En vertu des articles L. 122-8 à L. 122-10 du Code de la Consommation, les dispositions relatives à l'abus de faiblesse s'appliquent :



  • de manière générale, à tous types de transactions mettant en rapport non seulement un vendeur et un acheteur dans les circonstances visées par l'art. L.122-8 mais aussi dans toutes situations sans même qu'il y ait souscription d'engagement quelconque où une personne se fait remettre sans contreparties réelles des sommes d'argent ou des valeurs mobilières (Art. L. 122-10) ;




  • à tous les types de démarchage à domicile, y compris ceux que l'article L. 121-22 exclut du dispositif de protection relatif au démarchage à domicile ;




  • en dehors du domicile, dans des situations, des lieux ou des secteurs d’activités généralement propices à cette infraction (voir Art. L. 122-9).



A NOTER :

L’abus de faiblesse peut être réprimé également sur le fondement de l’article 313-4 du code pénal (Cass. Crim. 30 avril 1996, Bull.
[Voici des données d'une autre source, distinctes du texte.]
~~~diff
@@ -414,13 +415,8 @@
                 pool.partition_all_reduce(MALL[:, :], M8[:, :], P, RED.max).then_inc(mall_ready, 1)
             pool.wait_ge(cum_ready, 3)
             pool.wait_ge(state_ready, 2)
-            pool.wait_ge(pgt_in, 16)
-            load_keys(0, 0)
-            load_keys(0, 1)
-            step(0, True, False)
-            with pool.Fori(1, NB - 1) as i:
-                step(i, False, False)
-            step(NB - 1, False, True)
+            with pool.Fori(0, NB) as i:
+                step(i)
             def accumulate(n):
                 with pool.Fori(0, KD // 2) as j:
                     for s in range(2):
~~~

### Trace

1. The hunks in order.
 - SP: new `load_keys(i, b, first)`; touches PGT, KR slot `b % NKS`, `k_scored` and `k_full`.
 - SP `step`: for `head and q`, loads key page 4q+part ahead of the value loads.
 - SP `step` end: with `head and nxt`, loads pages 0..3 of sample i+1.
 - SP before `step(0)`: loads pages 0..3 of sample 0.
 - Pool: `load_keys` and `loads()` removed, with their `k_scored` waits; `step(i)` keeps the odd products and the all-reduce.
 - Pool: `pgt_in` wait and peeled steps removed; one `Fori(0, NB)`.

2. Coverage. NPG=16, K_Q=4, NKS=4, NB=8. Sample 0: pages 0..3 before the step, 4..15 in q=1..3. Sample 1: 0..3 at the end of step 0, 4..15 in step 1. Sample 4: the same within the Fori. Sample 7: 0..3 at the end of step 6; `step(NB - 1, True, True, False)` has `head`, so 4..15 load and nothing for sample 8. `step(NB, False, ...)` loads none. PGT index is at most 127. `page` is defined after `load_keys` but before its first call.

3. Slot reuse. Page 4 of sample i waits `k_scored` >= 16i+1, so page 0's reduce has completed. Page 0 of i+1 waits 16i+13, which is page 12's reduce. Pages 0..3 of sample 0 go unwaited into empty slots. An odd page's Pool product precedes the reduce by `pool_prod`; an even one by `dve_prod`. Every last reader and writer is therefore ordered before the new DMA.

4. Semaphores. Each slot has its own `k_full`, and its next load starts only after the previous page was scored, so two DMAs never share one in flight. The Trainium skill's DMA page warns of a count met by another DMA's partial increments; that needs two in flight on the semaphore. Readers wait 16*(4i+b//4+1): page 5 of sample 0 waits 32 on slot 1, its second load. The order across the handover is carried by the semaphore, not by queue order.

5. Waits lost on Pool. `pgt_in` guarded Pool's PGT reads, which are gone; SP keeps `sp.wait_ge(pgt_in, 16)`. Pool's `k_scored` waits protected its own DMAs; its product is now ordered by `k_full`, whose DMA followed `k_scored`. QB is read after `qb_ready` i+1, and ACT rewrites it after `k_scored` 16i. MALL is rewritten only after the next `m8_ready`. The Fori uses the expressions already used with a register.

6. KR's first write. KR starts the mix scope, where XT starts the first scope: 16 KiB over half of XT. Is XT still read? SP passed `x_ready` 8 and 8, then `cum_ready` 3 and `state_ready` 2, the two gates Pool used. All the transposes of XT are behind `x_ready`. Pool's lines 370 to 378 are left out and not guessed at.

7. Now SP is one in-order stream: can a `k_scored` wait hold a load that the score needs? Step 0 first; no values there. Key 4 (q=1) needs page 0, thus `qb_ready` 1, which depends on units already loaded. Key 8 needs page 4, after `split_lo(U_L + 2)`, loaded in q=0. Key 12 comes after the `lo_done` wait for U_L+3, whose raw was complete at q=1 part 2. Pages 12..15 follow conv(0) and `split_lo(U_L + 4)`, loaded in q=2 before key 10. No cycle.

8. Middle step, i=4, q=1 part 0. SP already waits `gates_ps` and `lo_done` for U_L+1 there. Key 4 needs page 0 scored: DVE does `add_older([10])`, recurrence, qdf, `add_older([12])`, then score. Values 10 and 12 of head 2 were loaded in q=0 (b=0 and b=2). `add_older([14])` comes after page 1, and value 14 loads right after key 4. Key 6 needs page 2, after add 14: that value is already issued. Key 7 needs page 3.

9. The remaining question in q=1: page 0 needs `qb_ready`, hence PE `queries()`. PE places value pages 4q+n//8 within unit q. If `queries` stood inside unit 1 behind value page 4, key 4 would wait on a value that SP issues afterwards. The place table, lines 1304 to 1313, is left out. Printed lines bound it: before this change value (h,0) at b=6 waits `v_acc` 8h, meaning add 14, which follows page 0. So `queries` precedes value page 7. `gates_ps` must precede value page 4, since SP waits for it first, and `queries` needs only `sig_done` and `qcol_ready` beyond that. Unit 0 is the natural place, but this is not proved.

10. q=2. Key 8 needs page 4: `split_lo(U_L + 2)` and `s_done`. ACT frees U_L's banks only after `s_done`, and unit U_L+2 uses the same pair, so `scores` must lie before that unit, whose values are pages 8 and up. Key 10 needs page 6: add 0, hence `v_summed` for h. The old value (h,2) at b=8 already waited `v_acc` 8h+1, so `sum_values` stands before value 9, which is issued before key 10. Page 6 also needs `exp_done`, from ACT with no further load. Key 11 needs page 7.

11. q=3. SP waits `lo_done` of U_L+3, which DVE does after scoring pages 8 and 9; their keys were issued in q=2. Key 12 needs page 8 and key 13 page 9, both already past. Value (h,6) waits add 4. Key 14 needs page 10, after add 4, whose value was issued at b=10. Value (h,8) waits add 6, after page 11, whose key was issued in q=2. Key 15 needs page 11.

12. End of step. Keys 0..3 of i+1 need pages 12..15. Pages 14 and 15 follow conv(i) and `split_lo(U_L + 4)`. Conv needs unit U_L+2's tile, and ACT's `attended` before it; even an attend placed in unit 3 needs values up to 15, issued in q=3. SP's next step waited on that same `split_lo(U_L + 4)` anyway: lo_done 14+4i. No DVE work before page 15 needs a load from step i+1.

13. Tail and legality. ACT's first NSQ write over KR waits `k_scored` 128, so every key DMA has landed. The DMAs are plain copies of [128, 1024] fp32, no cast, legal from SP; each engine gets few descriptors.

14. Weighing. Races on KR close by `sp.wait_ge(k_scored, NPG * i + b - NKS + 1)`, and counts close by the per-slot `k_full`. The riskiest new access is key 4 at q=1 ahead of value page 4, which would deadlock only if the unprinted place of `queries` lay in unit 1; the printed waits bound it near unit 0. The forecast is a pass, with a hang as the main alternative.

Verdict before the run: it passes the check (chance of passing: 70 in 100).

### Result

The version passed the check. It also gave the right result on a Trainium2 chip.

Crim. 1996, n° 175 : est coupable d’abus frauduleux de l’état d’ignorance ou de la situation de faiblesse de personnes particulièrement vulnérables la personne qui, à l’occasion de ses fonctions d’aide-ménagère auprès d’une personne âgée de 86 ans, se fait remettre des sommes d’argent alors que la victime confondait anciens et nouveaux francs).


Les sanctions


L’abus de faiblesse est sanctionné par les peines d’amende et/ou d’emprisonnement prévues à l’article L. 122-8. Les infractions sont constatées et poursuivies par les services de la DGCCRF dans les conditions prévues à l’article L. 141-1. Les cas d’abus de faiblesse doivent donc être signalés à la Direction compétente par une plainte. En cas de condamnation de la personne incriminée, la victime peut demander des dommages et intérêts à hauteur du préjudice subi. En revanche il est à noter que le tribunal pénal compétent n’a pas la possibilité de prononcer la nullité du contrat même conclu suite à un abus de faiblesse, ni d’ordonner le remboursement à la victime des sommes correspondantes. Il y a donc lieu d’agit devant le tribunal civil compétent pour obtenir la nullité du contrat.